(Extracted records)

_ _ _ _ _

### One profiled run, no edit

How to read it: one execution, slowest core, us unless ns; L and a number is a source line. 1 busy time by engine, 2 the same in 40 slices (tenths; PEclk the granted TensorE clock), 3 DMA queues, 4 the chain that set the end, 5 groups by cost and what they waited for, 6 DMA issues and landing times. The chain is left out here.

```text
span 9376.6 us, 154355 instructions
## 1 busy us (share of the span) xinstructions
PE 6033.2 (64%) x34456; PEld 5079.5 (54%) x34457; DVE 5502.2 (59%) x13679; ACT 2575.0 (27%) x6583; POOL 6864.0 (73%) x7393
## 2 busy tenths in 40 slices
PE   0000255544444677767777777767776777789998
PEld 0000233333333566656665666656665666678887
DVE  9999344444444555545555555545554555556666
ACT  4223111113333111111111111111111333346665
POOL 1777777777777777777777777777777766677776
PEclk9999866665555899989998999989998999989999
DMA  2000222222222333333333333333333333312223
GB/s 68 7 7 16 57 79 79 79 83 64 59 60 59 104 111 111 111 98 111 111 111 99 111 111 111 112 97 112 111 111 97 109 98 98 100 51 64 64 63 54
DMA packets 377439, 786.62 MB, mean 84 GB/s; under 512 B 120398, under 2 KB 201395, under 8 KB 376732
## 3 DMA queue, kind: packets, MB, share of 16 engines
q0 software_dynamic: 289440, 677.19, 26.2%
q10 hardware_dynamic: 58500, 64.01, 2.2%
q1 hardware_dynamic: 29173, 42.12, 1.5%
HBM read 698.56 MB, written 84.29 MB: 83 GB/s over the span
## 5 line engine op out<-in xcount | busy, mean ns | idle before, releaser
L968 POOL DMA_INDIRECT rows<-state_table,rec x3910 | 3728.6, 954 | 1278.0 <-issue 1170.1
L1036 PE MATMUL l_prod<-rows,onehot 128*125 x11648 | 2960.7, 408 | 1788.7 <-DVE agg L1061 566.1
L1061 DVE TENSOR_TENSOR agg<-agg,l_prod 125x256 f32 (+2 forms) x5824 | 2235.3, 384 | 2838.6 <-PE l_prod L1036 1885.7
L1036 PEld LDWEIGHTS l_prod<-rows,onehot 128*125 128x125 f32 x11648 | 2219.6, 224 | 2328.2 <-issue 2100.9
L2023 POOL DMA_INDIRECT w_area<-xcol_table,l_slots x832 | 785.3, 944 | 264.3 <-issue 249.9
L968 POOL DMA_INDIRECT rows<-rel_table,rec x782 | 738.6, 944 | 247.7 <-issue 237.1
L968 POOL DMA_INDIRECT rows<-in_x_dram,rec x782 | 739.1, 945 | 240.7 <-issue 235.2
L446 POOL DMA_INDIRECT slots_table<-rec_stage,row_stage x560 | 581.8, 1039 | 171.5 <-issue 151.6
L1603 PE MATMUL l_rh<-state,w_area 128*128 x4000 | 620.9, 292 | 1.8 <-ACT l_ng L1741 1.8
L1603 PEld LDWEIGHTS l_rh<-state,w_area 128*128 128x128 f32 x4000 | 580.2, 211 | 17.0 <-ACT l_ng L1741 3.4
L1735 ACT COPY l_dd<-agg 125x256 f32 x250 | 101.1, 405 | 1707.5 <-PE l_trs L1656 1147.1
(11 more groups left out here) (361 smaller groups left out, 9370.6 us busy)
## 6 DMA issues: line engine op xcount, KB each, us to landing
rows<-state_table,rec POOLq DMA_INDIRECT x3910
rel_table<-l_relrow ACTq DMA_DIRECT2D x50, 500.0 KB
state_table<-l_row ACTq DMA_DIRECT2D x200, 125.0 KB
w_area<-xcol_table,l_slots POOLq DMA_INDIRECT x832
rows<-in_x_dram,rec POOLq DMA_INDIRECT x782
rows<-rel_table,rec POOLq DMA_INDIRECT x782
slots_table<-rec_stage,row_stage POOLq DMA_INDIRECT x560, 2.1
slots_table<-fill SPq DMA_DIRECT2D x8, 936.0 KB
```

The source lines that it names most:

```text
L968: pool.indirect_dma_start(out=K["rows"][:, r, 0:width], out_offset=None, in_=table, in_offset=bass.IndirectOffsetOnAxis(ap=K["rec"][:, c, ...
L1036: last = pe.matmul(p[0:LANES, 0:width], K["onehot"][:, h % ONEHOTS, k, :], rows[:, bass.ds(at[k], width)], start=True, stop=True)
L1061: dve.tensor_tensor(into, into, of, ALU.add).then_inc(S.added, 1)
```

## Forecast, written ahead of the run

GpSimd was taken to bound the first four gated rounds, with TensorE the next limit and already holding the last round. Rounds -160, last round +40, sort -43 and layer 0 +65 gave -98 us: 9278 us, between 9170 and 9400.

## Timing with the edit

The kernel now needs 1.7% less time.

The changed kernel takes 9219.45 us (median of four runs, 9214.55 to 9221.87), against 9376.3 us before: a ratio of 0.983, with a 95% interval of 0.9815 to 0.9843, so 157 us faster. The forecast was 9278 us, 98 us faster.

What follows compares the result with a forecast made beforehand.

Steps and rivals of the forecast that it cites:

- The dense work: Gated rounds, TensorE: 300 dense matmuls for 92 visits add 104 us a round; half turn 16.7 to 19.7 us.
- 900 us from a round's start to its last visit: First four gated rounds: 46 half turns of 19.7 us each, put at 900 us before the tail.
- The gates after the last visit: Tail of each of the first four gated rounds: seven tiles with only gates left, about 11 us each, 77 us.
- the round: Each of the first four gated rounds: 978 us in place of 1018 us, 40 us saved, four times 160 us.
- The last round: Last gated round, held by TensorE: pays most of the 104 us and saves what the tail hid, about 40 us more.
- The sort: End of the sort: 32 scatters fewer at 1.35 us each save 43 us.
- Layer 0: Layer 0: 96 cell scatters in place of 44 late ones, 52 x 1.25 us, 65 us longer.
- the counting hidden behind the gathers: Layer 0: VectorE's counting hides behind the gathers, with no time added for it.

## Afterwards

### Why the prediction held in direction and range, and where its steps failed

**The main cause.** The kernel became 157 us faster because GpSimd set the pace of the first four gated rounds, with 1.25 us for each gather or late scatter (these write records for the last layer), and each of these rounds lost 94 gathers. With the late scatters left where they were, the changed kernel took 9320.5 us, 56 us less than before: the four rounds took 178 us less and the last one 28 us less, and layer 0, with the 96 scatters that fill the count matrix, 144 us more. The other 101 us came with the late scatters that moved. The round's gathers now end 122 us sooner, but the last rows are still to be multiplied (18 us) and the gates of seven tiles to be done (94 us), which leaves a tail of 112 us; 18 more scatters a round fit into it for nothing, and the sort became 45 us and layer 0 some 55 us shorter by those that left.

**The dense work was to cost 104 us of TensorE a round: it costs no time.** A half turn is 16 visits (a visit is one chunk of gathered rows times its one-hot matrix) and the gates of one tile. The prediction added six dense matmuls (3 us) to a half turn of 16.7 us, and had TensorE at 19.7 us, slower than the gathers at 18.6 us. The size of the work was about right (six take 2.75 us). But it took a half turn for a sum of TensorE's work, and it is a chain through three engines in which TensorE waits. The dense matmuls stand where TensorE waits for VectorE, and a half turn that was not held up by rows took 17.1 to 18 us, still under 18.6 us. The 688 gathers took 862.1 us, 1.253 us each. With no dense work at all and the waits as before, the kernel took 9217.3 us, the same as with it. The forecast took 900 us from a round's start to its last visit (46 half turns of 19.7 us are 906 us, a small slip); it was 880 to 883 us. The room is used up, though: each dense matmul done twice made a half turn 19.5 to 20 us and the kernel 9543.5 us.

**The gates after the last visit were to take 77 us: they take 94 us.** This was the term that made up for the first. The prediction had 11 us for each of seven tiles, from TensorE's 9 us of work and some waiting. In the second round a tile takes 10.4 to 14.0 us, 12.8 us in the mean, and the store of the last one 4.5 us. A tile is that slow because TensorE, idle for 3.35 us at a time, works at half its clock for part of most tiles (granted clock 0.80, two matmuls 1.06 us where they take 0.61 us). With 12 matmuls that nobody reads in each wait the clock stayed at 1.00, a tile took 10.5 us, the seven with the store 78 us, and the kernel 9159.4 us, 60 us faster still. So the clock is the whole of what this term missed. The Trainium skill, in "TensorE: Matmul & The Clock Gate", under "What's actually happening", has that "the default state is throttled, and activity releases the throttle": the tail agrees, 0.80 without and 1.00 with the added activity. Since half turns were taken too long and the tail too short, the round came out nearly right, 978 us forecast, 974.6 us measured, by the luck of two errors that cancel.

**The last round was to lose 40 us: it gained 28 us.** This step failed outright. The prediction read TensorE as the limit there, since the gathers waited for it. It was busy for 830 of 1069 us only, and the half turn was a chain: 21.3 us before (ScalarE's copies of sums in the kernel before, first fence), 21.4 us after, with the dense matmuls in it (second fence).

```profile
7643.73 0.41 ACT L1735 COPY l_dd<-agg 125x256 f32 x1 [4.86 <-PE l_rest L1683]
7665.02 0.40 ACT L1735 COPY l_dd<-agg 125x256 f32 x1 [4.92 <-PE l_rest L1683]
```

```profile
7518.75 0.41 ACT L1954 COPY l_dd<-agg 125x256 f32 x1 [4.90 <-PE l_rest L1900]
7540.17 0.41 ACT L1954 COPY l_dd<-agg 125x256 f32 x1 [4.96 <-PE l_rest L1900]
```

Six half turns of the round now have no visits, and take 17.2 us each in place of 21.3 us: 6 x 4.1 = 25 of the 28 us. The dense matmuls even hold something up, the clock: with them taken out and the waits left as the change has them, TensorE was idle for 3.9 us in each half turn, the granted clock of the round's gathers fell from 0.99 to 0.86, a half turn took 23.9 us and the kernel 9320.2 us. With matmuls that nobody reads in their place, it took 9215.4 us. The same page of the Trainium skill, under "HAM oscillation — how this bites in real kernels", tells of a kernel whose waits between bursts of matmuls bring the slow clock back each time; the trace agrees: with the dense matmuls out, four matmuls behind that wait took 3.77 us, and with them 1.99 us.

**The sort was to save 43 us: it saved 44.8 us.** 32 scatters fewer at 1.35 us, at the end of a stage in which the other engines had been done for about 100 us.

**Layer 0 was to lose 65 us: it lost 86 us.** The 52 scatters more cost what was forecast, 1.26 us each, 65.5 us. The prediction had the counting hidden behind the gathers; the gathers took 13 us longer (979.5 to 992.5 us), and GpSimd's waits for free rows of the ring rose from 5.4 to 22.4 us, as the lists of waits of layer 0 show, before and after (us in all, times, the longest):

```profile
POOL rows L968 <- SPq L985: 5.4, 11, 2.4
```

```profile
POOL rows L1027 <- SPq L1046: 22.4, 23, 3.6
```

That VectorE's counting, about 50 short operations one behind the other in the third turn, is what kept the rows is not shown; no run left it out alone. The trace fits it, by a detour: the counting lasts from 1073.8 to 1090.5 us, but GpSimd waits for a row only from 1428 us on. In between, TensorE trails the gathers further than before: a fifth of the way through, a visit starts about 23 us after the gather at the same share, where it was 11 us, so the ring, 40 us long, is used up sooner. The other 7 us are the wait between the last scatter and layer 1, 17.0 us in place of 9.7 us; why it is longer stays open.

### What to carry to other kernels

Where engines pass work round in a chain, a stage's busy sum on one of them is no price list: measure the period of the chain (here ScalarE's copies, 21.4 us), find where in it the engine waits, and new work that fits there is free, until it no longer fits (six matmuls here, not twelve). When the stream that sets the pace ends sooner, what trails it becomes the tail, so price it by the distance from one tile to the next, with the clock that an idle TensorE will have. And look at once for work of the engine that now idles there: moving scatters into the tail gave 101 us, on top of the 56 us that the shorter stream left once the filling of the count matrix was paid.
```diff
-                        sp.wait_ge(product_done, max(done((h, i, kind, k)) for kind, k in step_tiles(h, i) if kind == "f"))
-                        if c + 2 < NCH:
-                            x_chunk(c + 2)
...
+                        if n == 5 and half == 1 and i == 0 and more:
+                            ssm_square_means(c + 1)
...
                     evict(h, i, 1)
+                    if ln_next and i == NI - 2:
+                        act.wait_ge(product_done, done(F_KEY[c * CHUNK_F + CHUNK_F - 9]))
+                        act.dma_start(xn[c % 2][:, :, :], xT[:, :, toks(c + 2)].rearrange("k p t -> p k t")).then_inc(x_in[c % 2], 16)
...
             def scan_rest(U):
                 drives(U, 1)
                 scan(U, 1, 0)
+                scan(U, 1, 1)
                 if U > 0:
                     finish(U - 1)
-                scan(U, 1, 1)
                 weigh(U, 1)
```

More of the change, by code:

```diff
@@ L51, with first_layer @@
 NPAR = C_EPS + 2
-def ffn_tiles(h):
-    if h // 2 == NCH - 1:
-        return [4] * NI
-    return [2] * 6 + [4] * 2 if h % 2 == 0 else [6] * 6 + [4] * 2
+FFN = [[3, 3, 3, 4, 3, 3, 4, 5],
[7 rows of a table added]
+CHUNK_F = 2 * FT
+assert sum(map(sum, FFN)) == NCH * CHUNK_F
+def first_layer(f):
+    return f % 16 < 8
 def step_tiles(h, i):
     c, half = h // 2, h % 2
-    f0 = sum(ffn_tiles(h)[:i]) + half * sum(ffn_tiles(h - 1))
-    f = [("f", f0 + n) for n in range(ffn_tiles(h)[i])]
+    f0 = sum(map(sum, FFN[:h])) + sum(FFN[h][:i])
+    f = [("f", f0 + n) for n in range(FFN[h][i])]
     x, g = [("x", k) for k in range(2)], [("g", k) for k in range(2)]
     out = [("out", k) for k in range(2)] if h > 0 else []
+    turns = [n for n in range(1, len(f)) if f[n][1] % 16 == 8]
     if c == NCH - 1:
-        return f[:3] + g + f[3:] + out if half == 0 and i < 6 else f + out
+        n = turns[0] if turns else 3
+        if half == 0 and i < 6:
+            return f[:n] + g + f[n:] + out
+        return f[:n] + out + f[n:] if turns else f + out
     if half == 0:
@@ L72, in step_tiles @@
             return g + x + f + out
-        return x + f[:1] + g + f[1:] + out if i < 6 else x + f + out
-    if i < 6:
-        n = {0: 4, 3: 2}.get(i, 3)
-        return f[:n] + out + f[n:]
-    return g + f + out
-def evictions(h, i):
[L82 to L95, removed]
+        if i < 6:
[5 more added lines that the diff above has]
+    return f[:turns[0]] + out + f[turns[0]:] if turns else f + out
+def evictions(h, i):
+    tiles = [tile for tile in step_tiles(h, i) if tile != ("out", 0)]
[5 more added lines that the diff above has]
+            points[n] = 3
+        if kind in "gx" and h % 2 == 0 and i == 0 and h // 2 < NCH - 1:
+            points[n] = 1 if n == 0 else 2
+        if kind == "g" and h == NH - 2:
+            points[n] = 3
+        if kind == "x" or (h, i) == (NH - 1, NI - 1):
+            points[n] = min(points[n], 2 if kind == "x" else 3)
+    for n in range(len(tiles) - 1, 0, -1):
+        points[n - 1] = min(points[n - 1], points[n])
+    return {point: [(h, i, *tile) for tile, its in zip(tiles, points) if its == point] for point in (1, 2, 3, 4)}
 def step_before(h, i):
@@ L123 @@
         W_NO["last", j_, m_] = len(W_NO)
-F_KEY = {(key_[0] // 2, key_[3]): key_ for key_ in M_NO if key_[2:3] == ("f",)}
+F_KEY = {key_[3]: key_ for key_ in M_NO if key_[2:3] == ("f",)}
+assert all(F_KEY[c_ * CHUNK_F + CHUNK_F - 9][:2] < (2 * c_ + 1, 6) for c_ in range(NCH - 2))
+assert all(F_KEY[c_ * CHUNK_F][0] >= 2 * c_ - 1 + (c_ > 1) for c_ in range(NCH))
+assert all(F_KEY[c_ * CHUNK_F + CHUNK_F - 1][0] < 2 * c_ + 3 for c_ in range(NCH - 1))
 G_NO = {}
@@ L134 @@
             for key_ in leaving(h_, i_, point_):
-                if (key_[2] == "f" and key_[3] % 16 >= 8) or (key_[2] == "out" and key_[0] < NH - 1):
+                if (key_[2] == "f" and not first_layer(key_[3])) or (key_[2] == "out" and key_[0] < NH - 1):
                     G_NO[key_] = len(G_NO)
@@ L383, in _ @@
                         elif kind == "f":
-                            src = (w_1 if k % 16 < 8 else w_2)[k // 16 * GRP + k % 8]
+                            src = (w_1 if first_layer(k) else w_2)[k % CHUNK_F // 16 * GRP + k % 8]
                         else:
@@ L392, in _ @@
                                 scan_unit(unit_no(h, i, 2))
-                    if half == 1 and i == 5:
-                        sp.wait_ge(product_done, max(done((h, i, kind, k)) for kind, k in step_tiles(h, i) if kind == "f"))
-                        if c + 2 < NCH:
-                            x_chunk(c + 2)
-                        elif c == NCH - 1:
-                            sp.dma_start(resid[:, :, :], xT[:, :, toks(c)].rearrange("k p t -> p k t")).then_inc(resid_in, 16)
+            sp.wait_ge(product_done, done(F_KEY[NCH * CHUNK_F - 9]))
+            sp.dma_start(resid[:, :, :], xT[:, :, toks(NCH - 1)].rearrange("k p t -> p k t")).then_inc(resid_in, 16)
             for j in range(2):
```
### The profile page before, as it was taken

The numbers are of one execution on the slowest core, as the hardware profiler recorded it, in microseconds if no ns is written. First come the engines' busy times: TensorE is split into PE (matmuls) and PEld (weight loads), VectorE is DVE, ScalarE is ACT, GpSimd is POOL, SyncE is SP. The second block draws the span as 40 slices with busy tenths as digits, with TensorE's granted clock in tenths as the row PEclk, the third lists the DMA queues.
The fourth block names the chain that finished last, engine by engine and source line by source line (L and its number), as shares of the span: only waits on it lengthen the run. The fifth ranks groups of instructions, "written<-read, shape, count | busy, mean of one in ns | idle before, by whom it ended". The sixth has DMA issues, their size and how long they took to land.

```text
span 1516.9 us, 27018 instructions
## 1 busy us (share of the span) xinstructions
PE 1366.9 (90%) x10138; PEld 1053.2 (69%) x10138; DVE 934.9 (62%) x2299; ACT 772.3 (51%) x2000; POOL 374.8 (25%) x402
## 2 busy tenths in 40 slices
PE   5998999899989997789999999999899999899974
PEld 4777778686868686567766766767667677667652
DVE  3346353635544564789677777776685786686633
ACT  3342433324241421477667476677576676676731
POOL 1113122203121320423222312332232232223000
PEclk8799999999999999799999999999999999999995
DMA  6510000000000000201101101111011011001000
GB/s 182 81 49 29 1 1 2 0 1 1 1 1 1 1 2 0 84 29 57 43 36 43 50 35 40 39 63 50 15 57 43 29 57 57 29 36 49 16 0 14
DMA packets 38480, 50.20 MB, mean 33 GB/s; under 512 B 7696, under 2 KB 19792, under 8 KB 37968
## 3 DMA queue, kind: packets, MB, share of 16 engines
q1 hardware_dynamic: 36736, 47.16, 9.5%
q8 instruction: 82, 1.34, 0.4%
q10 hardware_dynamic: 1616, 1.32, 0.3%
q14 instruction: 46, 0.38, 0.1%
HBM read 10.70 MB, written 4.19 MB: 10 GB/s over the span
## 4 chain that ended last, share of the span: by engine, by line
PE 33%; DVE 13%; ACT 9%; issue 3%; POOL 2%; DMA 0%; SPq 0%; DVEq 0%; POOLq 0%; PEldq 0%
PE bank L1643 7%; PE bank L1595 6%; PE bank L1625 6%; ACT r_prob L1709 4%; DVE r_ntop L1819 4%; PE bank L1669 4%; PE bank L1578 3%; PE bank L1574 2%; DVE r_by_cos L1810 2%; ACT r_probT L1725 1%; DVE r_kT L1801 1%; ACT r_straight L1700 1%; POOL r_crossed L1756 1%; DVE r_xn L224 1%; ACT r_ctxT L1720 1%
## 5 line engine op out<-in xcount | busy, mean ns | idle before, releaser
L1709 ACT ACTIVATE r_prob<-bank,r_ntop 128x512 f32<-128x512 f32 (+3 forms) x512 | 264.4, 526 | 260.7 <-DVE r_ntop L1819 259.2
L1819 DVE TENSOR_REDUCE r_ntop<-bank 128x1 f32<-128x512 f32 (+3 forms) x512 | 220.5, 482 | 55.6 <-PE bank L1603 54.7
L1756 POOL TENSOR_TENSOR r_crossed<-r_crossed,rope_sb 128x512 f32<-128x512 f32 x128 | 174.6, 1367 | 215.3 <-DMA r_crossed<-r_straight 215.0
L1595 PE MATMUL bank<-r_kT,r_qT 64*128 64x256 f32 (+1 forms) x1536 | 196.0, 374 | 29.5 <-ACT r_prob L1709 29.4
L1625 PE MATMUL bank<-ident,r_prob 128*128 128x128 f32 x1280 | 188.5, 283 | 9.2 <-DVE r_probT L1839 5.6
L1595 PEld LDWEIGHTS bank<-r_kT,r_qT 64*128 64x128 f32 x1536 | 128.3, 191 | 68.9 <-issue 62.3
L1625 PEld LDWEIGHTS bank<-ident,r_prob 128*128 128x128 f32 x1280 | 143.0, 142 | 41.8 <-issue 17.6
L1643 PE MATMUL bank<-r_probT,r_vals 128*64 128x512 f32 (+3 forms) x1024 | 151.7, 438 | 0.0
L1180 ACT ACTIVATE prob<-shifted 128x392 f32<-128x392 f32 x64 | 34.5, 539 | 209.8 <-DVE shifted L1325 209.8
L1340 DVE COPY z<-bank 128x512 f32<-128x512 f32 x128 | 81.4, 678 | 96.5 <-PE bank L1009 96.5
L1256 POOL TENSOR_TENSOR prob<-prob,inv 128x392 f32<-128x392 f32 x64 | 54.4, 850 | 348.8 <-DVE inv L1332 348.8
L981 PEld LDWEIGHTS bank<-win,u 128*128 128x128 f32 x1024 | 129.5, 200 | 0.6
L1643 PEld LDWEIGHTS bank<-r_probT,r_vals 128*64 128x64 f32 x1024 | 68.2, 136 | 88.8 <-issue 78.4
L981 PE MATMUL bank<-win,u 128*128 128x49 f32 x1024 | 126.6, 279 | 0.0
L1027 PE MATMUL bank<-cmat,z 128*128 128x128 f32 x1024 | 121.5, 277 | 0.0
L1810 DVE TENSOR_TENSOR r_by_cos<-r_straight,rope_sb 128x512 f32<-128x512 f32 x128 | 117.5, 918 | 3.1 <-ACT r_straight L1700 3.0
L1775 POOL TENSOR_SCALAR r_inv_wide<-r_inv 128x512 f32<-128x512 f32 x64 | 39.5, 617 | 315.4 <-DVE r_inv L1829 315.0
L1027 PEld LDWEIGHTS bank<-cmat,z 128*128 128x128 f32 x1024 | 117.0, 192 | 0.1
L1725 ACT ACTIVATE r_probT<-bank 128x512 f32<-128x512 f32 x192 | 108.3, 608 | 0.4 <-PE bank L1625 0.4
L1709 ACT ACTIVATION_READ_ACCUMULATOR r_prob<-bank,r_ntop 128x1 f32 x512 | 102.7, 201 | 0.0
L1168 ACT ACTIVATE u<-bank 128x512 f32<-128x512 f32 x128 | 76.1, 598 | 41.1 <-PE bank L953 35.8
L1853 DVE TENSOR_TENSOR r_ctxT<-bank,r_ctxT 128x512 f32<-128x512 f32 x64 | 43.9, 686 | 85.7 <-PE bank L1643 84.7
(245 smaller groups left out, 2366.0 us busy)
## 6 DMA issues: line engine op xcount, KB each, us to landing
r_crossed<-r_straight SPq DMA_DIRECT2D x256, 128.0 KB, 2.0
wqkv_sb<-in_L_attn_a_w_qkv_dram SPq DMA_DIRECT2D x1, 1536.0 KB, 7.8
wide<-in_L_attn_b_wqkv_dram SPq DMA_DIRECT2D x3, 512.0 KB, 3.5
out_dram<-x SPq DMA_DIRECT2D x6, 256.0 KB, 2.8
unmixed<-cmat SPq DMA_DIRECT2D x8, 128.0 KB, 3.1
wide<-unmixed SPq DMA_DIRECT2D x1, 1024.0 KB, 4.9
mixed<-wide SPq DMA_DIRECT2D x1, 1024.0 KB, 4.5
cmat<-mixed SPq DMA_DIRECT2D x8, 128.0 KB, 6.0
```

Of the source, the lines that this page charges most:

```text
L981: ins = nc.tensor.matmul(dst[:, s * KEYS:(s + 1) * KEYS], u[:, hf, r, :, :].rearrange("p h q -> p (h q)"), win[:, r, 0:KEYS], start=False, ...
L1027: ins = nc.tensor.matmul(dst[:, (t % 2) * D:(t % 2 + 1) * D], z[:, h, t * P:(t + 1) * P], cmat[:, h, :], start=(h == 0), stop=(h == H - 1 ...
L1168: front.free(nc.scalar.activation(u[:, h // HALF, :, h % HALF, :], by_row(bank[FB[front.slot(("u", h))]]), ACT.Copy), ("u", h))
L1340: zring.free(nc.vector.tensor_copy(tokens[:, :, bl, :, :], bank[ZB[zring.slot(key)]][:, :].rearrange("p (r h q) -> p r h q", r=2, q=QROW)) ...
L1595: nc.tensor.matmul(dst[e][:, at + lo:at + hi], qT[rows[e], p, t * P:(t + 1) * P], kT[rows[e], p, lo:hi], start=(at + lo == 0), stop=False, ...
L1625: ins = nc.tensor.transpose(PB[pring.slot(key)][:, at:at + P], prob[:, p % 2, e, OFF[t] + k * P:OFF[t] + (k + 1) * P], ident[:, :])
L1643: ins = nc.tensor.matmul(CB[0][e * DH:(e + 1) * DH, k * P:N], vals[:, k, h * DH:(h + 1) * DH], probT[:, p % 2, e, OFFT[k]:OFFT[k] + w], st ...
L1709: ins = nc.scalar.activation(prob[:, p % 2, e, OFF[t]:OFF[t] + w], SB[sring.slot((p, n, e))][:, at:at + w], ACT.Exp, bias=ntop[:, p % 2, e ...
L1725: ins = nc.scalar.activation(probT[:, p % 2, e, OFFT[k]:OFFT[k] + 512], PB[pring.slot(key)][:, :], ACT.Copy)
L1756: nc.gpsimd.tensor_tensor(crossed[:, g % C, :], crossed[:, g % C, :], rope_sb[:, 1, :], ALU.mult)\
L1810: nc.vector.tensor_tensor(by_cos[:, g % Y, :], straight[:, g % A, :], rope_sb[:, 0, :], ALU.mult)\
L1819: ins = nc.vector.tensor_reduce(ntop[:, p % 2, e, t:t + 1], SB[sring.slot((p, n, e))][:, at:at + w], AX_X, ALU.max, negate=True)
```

_ _ _ _ _

Provide the number of lines above that include the string "resid", with no other words.

2